▶ [PROBLEM TO WORK ON]: For the data below, give again exactly the lines from the one containing "at earlier code." through the one containing "Verdict: it passes the check.", both ends included, and no others.

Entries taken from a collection

================

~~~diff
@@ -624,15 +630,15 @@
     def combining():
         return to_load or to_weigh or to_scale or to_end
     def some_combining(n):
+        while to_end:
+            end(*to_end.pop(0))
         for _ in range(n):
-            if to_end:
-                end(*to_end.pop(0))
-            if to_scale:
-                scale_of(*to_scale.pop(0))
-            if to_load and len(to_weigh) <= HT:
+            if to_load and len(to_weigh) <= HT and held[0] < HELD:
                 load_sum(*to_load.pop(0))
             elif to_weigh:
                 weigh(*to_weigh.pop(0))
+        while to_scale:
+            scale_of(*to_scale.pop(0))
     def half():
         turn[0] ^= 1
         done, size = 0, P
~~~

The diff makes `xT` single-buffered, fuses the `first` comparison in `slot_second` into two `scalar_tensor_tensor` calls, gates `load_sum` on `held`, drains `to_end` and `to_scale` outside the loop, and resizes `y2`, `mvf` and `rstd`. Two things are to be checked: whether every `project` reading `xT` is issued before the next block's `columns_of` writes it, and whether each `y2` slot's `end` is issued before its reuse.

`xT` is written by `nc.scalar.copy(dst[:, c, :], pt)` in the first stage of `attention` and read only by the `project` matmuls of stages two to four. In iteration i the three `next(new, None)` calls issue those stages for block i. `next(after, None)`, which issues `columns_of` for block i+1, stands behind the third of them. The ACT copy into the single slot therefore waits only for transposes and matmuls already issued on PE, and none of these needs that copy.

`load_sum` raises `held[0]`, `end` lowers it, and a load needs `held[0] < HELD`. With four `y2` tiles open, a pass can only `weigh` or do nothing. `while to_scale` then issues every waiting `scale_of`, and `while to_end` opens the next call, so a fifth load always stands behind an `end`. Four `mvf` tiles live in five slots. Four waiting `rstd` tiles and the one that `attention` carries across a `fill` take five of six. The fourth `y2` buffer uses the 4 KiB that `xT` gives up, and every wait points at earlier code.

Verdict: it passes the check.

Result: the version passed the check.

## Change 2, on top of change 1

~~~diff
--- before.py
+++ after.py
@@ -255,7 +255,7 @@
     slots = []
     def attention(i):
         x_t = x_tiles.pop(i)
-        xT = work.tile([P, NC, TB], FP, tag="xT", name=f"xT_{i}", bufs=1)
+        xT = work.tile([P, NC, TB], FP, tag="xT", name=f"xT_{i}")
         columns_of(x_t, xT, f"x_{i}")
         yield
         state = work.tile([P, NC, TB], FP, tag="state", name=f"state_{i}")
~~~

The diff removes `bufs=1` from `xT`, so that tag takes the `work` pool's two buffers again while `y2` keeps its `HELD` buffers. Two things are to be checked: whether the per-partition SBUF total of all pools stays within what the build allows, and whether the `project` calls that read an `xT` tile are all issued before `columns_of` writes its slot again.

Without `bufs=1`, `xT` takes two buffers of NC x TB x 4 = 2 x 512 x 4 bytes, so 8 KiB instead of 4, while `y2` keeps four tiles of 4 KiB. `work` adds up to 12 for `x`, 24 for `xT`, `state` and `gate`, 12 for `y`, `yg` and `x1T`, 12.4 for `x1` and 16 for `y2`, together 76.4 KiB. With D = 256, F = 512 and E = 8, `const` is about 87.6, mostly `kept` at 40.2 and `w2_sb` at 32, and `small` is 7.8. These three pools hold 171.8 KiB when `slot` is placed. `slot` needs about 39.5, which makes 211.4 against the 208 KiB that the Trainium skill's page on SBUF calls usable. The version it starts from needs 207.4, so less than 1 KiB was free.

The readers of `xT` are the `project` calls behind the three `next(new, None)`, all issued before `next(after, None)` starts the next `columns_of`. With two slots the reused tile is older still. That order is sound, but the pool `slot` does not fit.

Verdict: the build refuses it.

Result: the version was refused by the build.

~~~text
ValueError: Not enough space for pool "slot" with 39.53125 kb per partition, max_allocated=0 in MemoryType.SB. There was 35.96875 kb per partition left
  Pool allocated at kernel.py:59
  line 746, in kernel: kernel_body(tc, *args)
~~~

================

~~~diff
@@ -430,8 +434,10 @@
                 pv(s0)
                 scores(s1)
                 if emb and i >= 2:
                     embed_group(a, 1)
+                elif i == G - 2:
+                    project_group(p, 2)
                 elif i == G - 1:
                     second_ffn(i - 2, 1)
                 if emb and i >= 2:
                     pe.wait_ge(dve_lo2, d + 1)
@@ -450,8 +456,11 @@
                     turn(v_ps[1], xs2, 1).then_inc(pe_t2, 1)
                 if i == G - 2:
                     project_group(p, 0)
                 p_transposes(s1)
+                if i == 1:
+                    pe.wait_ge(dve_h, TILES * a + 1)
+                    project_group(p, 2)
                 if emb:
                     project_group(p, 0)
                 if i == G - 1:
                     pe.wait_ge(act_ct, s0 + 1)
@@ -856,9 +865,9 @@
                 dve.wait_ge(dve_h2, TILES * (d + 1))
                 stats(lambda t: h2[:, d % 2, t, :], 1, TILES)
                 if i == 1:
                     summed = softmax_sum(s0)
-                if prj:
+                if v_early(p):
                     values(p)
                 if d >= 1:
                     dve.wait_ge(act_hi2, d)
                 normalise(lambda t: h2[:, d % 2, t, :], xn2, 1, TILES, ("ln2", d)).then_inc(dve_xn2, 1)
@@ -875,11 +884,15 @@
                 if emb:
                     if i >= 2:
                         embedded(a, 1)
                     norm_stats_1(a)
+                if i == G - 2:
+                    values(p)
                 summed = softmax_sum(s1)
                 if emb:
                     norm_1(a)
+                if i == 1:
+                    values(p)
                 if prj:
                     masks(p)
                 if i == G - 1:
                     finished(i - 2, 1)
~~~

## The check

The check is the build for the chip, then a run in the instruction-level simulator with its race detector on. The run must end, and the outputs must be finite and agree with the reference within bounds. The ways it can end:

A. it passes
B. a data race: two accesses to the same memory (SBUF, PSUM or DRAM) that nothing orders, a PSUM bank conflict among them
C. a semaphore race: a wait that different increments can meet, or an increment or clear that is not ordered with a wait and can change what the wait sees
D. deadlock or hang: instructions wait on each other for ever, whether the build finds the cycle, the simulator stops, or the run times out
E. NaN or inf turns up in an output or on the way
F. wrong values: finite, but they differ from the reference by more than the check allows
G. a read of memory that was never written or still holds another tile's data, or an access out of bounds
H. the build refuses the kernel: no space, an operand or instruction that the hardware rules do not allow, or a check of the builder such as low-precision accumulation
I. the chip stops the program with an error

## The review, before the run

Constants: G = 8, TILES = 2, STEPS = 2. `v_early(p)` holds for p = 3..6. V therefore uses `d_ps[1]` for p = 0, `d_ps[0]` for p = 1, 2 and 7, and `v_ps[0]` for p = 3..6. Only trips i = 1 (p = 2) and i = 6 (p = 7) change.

================

▶ [OUTPUT FOR THIS EXERCISE]:
`load_sum` raises `held[0]`, `end` lowers it, and a load needs `held[0] < HELD`. With four `y2` tiles open, a pass can only `weigh` or do nothing. `while to_scale` then issues every waiting `scale_of`, and `while to_end` opens the next call, so a fifth load always stands behind an `end`. Four `mvf` tiles live in five slots. Four waiting `rstd` tiles and the one that `attention` carries across a `fill` take five of six. The fourth `y2` buffer uses the 4 KiB that `xT` gives up, and every wait points at earlier code.

Verdict: it passes the check.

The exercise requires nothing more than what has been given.